The FITS-Fitzateur system allows indirect decompression of the neuroforamina and provides durable long-term stability. This may reduce the propensity for “failed back syndrome” whereby failure to decompress the components of abaxial encroachment may result in ongoing pain which can be due to static or dynamic compression. Facet joint capsule thickening and osteophyte formation are also potentially addressed by distraction and stabilisation.

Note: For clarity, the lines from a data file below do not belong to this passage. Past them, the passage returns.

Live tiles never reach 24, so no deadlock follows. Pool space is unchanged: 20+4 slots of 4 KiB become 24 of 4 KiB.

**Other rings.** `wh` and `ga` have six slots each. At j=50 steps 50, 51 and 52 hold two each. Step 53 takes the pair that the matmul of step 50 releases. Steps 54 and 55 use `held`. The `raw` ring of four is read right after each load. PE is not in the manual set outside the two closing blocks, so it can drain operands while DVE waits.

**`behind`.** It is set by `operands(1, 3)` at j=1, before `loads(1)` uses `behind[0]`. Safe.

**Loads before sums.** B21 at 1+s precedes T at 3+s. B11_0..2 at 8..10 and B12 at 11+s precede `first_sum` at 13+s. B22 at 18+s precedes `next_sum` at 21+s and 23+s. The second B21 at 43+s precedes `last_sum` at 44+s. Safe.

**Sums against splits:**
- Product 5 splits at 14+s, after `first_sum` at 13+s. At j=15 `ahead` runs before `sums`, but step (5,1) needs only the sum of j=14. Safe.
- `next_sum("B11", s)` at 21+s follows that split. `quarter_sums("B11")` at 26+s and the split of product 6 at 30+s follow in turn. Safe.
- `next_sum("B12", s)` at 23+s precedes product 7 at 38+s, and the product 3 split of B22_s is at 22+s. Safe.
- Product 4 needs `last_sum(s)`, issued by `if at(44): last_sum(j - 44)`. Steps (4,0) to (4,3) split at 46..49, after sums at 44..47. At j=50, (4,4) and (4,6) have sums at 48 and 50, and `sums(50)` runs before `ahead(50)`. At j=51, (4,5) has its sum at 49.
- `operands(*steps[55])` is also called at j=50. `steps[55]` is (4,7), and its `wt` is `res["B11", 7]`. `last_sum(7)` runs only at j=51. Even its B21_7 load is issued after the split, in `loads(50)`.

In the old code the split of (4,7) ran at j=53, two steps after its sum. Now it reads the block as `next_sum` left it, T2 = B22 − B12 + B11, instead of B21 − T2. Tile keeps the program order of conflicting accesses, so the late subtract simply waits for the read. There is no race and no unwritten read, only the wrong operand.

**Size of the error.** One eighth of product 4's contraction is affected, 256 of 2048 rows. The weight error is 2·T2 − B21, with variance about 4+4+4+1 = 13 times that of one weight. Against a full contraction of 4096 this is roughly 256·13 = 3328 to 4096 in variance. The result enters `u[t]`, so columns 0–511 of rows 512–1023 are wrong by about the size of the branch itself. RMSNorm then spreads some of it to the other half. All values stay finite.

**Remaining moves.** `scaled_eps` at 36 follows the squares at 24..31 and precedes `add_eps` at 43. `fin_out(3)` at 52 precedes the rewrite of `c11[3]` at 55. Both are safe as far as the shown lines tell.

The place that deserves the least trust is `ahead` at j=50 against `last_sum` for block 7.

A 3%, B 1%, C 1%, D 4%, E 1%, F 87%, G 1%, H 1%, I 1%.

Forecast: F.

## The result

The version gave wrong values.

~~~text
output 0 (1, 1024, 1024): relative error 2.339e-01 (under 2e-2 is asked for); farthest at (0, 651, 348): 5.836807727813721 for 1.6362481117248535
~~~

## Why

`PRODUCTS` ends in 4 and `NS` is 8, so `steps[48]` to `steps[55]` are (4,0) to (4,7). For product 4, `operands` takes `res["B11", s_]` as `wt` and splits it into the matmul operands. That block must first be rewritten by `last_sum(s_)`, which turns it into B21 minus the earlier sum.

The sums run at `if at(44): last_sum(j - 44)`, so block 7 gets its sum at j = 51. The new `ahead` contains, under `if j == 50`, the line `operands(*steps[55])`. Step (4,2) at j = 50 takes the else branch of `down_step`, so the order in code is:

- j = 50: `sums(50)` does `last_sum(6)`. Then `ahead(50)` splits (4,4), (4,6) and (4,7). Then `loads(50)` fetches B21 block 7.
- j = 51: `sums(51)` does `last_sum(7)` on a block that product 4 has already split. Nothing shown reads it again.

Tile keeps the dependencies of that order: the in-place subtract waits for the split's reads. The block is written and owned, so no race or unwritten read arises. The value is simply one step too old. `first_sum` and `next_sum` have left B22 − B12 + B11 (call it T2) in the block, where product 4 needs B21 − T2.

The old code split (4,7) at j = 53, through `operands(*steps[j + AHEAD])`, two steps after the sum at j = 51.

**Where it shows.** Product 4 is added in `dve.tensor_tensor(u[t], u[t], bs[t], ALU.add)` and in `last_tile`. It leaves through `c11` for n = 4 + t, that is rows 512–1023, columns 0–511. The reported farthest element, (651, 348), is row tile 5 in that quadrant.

In conclusion, in dogs affected by DLSS, conservative management may not be effective in relieving pain and surgical intervention may be needed. Dorsal laminectomy and facetectomy with or without partial discectomy results in increased motion. Foraminotomy may not produce durable neuroforaminal decompression. Pedicle-screw systems have been shown to be effective in restoring stability of the LS junction but traditional mono-axial screws lack versatility. Instrumentation with the novel spinal system described results in statistically significant reductions in lumbosacral instability in extension, flexion and lateral bending. The new instrumentation also has two important potential mechanical advantages over standard pedicle screw-rod combinations. First, use of a polyaxial head on the screw allows for far greater versatility when linking the screw to the connecting rod (Fitzateur). Second, deployment of an interbody spacer (FITS) permits distraction, thereby restoring the neuroforamen and providing a conduit for fibro-osseous fusion of the interbody space. In clinical cases, the Fitzateur also provides more soft tissue cover and superior implant-bone purchase than the predecessor technique using pins and cement.
It is clear that more objective tests to define clinical severity of DLSS need to be developed based on functional questionnaires, electrodiagnostics, kinetic and kinematic profiles, and similarly more objective outcome measures following intervention. Dogs suffering pain and disability associated with DLSS can be treated with oral medication, epidural steroid, or surgical intervention, depending on the patient, on degree of compression and on severity of clinical signs. Randomised comparative trials would require large treatment cohorts to provide adequate power to discern between treatment differences and, until clinical and imaging inclusion/exclusion criteria are established, this will be challenging.
There are very different sub-groups of clinical cases varying from chronic osseous, discogenic and inflammatory impingement which is apparently adequately tolerated by sedentary dogs through to mild dynamic impingement poorly tolerated by very athletic dogs. Furthermore, it is difficult to conduct unbiased randomised comparative trials with client-owned dogs. Therefore, it behoves us to focus on more rigorous case definition, developing better understanding of the correlation between clinical signs and imaging findings and being as critical and transparent as possible in outcomes analysis.